Look into getting entry level book on quantum mechanics. (some non-relativistic introduction to quantum mechanics)

If you have a reasonable understanding of calculus you should be able to tackle most if not all of it.

 

[Mr_Physicist]

The math in quantum mechanics really comes down to an understanding of the Fourier transform (particularly the complex Fourier transform) and some differential equations. The calculus you have is a good foundation and a more complete understanding is probably within your grasp, but it will require quite a bit of hard study. It will be particularly difficult without someone to talk to about it; quantum mechanics is a formidable subject and it only gets harder as you move into some of the more fascinating subjects, such as quantum electrodynamics, quantum chromodynamics or quantum computation. I would therefore suggest that, at your level (that is, as anyone who is not a graduate student studying one of these subjects), you rely upon books written with the general population in mind. I have read and highly recommend "Quantum: A Guide for the Perplexed" as a place to start. It is listed on amazon for about $12. You also can't go wrong with anything by Richard Feynman, one of the most famous scientists ever. Try "Elementary Particles and the Laws of Physics: The 1986 Dirac Memorial Lectures" or "Q.E.D." to help get your feet wet. As I said, I believe that you could begin to develop the ability to do the math involved in quantum mechanics, but I strongly suspect that you would most enjoy learning quantum mechanics without worrying about having to do the math. It is the math that is, in truth, the most frustrating part. If you get to the point where you want to get into the more complicated aspects of it, however, you would probably be best served by an textbook on introductory Quantum Mechanics, one intended for an undergraduate course.

 

[lntz]

thanks Mr physicist i shall look into some books by feynmann, he has written extensively on the subject by the looks of things. I'm sure between my physics teacher and the rest of internet i can grasp at least a basic understanding of quantum ideas.

i'm sure i'll have more to ask once i have read a book on the subject.

thanks again, lntz

 

[Born2bwire]

I would say in some ways they aren't connected, in others they are.

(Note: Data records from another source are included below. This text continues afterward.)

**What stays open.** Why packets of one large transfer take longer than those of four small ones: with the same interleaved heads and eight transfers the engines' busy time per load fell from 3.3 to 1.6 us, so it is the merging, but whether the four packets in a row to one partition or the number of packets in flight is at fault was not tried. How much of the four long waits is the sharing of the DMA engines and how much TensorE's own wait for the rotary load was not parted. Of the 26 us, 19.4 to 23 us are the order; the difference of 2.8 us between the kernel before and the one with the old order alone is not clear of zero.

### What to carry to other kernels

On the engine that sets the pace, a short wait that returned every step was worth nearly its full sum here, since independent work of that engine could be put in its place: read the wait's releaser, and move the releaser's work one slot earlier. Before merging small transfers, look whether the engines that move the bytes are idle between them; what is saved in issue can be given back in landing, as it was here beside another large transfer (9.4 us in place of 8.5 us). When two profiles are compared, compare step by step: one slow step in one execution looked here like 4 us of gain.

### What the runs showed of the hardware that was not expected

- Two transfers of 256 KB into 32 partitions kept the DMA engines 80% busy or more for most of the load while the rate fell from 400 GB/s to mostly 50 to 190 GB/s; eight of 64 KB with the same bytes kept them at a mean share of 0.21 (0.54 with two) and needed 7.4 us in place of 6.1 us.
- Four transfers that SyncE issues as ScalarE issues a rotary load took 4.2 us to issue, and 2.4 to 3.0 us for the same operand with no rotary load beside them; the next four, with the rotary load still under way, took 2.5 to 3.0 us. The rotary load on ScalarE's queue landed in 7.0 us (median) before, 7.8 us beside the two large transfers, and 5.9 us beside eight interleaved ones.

Basically you can still see wave-particle duality in non-relativistic quantum mechanics. So you do not need special relativity to see it arise. In chemistry you probably would have discussed the electron orbitals and how they are probability densities or "clouds." These orbitals are found without taking into account special relativity yet we see the wave-particle duality nature.

However, non-relativistic quantum mechanics is limited in the kinds of problems that you can solve. Most strikingly, you cannot do adequate high-energy physics or a lot of quantum electrodynamics. The former because special relativity is needed to account for the creation and destruction of particles. The latter because electrodynamics automatically follows special relativity. There have been many attempts to update non-relativistic quantum mechanics with special relativity. One of the earliest was the Klein-Gordon equation and shortly afterwards the Dirac equation. But both of these were not fully successful. It wasn't until the 1950's that the solutions to this problem really picked up speed. So the major way that special relativity has been integrated into quantum mechanics is in quantum field theory. Right now, the major challenge is trying to integrate general relativity into quantum mechanics.

 

[lntz]

please forgive any ignorance i show in this reply because i more than likely don't know what i am talking about.

in chemistry we have talked about electrons as an electron density or cloud, but isn't that more to do with the Heisenberg uncertainty principle, that you can't know it's momentum and position at the same time? or at least with any degree of accuracy. I'm failing to see how this is an argument for electrons behaving as waves and particles. please explain

 

[Born2bwire]

The Heisenberg Uncertainty Principle is a consequence of the physics that give rise to properties like wave-particle duality, it is not to be taken as a cause. There is an equivalent "uncertainty" if we talk about any wave system.

That is, there is an uncertainty in knowing the position of a wave in time and its frequency. This can be manifested in the idea of displaying the frequency content of a wave within a time window. For example, when you damn kids play your damn music on a computer, you usually have a frequency spectrum displayed. Now this spectrum is essentially the frequency content over a window in time of your music. But the smaller the window you use, the less frequency information you get and vice-versa. So this is another manifestation of the uncertainty principle. The more you know about the frequency content of a signal, the less you know about what it looks like in the time domain.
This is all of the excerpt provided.